On the other hand, it works with --master=yarn:

 

[ivy2@md01 lab7_Spark]$ pyspark --master=yarn
Python 2.7.5 (default, Nov 20 2015, 02:00:19)  
[GCC 4.8.5 20150623 (Red Hat 4.8.5-4)] on linux2
Type "help", "copyright", "credits" or "license" for more information.
Setting default log level to "WARN".
To adjust logging level use sc.setLogLevel(newLevel).
Welcome to
     ____              __
    / __/__  ___ _____/ /__
   _\ \/ _ \/ _ `/ __/  '_/
  /__ / .__/\_,_/_/ /_/\_\   version 1.6.0
     /_/

Using Python version 2.7.5 (default, Nov 20 2015 02:00:19)
SparkContext available as sc, HiveContext available as sqlContext.

 

5) hive works

6) HBase works

 

Whay pyspark and pig misbehave on a local node but are OK when running on the cluster?

 

avatar
Contributor

I think, I misinterpreted it: pyspark or spark-submit crash on the cluster but not locally.

 

As far as I understand --master=yarn --deploy-mode=client is running locally and --master=yarn --deploy-mode=cluster is running on the cluster and pyspark by default is probably trying to run on a cluster.

avatar
Contributor

Also, pig actually seem to work both with -x local and -x mapreduce. I think I just mess up the directories the first time. But spark is definitely a problem.

avatar
Contributor

As a back up solution, how do I disable TLS? use_tls=0 in
/etc/cloudera-scm-agent/config.ini plus undo all TLS/SSL enables on two web
pages, then restart server, agents, cloudera management services?
I need to have cluster in production within a few days.

 

avatar
Contributor

I have undone all the TLS enabling and still had the same problem.
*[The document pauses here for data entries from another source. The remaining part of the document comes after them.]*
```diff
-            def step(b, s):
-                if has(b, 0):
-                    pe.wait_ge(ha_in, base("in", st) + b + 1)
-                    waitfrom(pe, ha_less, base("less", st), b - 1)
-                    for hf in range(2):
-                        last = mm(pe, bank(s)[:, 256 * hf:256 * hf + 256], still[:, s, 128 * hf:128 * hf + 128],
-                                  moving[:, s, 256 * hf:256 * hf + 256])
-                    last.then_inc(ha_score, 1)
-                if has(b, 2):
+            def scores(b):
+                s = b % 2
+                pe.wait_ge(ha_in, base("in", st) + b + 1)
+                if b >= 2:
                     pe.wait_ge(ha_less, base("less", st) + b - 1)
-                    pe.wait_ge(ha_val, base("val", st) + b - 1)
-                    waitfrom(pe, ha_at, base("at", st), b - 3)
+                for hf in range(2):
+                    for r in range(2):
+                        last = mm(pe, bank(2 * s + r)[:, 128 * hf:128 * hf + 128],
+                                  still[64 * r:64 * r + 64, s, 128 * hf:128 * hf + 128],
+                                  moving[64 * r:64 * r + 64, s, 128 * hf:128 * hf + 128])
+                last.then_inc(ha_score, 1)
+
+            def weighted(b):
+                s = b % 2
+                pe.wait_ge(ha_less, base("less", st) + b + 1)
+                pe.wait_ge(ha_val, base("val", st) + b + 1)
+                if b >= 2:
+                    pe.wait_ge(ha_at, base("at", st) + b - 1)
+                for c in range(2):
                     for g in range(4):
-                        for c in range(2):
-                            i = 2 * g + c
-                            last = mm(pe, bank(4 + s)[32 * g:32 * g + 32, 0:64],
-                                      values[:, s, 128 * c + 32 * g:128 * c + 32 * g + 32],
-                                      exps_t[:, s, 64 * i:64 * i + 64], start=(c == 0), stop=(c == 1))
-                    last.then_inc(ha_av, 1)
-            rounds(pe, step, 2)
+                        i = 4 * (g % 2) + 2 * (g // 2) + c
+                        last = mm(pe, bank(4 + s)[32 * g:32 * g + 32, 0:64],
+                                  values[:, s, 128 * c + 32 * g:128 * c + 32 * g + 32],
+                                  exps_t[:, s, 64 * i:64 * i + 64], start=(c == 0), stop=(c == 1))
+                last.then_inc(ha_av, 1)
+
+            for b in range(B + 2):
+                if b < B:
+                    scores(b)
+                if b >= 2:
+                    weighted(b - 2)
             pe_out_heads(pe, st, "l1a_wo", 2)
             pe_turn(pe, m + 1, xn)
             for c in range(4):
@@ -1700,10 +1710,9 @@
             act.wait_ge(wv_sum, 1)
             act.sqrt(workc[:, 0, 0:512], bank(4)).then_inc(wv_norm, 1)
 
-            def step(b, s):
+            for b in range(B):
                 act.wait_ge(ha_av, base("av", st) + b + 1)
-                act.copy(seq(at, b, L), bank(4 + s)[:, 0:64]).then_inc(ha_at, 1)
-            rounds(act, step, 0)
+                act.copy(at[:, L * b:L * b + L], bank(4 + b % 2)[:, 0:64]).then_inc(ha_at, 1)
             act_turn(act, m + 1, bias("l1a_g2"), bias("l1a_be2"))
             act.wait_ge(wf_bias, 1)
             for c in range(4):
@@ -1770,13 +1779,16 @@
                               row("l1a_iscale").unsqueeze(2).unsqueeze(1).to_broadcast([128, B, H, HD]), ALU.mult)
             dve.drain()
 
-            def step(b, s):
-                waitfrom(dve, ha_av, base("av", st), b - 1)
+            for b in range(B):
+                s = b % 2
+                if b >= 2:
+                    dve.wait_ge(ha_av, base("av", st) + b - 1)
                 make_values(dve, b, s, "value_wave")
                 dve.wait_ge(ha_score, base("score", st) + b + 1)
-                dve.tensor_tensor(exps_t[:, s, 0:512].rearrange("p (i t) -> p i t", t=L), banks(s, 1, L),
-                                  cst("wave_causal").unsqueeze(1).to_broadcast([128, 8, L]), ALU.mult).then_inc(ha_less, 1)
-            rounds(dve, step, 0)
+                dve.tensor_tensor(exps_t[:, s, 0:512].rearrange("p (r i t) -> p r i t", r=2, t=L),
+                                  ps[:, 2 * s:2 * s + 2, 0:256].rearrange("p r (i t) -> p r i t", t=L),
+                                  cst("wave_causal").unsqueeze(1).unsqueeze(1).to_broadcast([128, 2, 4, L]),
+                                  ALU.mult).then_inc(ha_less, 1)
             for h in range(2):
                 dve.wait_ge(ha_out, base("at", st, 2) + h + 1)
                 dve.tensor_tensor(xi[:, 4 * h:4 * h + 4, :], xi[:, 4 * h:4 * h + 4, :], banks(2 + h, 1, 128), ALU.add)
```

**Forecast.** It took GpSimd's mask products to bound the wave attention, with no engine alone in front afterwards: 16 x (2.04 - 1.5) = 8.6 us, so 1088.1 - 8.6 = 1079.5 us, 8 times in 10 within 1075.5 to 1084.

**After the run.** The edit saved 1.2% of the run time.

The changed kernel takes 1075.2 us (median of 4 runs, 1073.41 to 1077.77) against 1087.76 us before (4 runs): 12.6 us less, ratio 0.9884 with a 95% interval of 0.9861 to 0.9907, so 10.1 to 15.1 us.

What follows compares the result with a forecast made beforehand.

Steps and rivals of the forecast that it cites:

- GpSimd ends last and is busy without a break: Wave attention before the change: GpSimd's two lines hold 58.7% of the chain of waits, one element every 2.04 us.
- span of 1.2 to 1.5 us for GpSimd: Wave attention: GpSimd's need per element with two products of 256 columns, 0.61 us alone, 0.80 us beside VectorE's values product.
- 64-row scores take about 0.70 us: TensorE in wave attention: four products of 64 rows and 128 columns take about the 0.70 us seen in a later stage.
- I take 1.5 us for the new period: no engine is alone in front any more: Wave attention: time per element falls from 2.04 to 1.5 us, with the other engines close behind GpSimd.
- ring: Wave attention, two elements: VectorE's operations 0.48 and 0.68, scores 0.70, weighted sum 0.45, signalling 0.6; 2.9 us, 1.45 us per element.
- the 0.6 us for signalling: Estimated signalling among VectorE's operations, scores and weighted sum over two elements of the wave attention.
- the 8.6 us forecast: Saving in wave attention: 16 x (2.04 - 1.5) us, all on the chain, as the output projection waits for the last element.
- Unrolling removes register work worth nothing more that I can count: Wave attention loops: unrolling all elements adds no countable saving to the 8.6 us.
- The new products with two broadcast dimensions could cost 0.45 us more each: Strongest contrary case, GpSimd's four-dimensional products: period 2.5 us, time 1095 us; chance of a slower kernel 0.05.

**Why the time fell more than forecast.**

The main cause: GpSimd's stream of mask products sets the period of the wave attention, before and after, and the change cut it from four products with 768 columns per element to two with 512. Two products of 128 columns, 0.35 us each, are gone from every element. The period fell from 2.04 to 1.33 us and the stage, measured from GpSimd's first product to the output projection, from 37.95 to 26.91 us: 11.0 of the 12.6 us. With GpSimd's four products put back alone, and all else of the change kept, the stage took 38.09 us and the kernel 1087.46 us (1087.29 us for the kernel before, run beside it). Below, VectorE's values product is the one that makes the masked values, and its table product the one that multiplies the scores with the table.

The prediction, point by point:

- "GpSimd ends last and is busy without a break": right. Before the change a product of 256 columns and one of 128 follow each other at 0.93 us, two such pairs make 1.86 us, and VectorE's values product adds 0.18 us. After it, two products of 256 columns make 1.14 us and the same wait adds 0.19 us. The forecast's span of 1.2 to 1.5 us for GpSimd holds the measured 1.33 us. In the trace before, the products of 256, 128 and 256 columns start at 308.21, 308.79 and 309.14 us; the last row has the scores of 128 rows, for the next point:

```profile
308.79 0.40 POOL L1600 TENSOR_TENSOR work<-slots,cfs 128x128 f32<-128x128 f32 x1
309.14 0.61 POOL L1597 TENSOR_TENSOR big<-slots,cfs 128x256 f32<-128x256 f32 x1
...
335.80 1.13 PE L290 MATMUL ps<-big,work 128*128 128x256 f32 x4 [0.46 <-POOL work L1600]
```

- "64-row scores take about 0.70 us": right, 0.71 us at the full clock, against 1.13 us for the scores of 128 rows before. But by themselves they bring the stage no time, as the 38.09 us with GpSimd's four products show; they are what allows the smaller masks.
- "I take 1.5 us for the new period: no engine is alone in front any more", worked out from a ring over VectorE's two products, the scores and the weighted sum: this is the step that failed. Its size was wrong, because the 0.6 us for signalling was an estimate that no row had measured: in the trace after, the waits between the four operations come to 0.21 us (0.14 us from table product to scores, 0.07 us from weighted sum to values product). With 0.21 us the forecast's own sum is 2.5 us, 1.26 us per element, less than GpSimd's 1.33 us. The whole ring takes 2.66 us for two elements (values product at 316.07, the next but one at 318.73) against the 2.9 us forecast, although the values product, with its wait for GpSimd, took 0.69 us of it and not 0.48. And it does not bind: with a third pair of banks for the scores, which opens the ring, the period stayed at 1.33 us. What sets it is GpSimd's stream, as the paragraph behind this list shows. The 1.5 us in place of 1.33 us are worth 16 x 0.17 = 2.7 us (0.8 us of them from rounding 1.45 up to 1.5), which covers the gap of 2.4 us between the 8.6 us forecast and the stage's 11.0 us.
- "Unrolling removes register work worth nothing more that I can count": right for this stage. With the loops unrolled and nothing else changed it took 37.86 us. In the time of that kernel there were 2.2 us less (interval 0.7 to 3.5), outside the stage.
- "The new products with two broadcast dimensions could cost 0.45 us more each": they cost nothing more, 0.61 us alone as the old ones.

Eventually it occurred to me that some processes might be stuck.

So I physically rebooted all the Hadoop machines and that resolved the problem.
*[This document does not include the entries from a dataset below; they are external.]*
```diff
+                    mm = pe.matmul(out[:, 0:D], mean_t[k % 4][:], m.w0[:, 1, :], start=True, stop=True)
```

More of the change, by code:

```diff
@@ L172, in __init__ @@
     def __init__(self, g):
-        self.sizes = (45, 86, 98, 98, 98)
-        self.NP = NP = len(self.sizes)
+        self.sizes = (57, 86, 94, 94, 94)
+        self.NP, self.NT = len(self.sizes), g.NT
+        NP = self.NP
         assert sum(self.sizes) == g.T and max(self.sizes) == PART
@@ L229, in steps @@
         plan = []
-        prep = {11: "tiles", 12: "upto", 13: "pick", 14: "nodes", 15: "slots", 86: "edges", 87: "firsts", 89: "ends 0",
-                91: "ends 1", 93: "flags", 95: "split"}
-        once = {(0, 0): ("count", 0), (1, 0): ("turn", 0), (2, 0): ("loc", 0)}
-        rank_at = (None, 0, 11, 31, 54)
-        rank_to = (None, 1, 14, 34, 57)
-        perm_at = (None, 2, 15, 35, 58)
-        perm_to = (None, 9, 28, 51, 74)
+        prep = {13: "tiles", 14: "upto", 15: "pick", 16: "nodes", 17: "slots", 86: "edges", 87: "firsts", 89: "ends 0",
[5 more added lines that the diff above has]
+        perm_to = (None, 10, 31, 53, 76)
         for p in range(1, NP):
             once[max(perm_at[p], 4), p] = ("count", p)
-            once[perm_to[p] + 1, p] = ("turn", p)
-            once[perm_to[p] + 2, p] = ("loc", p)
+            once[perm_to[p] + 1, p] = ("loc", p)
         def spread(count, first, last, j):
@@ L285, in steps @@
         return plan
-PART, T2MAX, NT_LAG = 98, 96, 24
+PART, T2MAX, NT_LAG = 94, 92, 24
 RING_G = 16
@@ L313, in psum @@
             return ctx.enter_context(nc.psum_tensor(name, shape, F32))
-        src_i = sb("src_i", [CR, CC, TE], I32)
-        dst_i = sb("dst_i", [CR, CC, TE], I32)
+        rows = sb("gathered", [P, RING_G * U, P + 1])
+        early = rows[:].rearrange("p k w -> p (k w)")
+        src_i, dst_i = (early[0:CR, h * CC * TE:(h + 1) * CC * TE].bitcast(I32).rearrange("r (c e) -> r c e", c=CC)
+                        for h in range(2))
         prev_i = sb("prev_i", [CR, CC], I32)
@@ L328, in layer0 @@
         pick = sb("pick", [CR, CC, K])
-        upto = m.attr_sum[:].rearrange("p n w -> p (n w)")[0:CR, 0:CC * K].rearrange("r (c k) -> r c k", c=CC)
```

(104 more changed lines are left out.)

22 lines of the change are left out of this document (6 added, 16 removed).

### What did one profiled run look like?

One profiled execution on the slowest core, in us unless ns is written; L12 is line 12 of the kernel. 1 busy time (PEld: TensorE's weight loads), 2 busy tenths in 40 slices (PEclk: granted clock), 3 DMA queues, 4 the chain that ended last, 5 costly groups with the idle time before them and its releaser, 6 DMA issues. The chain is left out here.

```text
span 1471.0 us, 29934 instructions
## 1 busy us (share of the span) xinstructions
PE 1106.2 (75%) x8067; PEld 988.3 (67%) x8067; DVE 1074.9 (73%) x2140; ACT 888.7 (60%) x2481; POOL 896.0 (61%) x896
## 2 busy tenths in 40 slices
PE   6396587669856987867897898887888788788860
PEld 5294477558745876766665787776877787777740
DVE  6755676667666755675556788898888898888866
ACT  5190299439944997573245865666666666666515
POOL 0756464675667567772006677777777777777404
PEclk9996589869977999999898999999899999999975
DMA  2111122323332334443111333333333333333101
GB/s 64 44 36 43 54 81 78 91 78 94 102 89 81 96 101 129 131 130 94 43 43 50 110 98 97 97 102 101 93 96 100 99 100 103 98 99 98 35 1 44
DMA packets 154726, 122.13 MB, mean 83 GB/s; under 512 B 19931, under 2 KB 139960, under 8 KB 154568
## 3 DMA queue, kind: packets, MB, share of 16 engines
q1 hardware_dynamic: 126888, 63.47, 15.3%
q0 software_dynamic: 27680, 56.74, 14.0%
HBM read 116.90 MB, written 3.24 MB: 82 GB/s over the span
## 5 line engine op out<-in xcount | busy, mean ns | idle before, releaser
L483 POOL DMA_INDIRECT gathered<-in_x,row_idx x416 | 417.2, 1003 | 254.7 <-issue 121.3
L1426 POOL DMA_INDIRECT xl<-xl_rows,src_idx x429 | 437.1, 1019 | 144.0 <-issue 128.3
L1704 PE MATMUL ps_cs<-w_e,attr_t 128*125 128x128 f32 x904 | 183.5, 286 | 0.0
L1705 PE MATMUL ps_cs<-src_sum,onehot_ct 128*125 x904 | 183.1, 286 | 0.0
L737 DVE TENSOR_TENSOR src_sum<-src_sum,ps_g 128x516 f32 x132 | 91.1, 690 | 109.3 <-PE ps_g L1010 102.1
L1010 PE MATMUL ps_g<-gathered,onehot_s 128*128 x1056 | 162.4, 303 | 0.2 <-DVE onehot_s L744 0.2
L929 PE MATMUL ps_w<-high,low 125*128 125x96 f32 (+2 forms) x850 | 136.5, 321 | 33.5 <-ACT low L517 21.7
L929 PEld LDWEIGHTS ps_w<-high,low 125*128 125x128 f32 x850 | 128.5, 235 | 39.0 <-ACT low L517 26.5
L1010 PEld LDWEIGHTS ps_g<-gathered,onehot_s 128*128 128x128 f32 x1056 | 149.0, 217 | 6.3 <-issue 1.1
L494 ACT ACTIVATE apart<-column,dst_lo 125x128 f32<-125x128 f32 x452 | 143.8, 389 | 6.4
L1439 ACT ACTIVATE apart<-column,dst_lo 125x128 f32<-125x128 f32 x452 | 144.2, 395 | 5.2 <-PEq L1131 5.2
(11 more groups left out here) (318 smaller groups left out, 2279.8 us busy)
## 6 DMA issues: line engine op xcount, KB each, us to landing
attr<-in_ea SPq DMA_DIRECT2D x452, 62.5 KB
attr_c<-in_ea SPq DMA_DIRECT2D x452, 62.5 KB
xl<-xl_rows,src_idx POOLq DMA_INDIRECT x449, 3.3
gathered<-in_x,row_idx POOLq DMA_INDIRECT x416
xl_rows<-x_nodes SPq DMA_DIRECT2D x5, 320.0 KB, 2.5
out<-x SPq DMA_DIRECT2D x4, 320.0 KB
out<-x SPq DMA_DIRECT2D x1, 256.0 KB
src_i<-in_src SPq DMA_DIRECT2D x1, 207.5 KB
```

After that I was able to reenable all the steps for TLS.

 

However, I still have a problem with pyspark and spark-submit: they run with

--master=yarn --deploy-mode=client

but fail with

--master=yarn --deploy-mode=cluster

 

==============

[ivy2@md01 ~]$ pyspark --master=yarn --deploy-mode=cluster
Python 2.7.5 (default, Nov 20 2015, 02:00:19)  
[GCC 4.8.5 20150623 (Red Hat 4.8.5-4)] on linux2
Type "help", "copyright", "credits" or "license" for more information.
Error: Cluster deploy mode is not applicable to Spark shells.
Run with --help for usage help or --verbose for debug output
Traceback (most recent call last):
 File "/opt/cloudera/parcels/CDH-5.10.0-1.cdh5.10.0.p0.41/lib/spark/python/pyspark/shell.py", line 43, in <module>
   sc = SparkContext(pyFiles=add_files)
 File "/opt/cloudera/parcels/CDH-5.10.0-1.cdh5.10.0.p0.41/lib/spark/python/pyspark/context.py", line 112, in __init__
   SparkContext._ensure_initialized(self, gateway=gateway)
 File "/opt/cloudera/parcels/CDH-5.10.0-1.cdh5.10.0.p0.41/lib/spark/python/pyspark/context.py", line 245, in _ensure_initialized
   SparkContext._gateway = gateway or launch_gateway()
 File "/opt/cloudera/parcels/CDH-5.10.0-1.cdh5.10.0.p0.41/lib/spark/python/pyspark/java_gateway.py", line 94, in launch_gateway
   raise Exception("Java gateway process exited before sending the driver its port number")
Exception: Java gateway process exited before sending the driver its port number
>>>
==========

Could TLS intefere with spark?

 

 

avatar
Contributor

It looks like Yarn also needs to be told about TLS? Would it work without it if TLS is fully enabled? 

avatar
Contributor

And Oozie?

avatar
Contributor

And a lot of other components have TLS in Security section ...

 

Are those mandatory or only needed for Kerberos?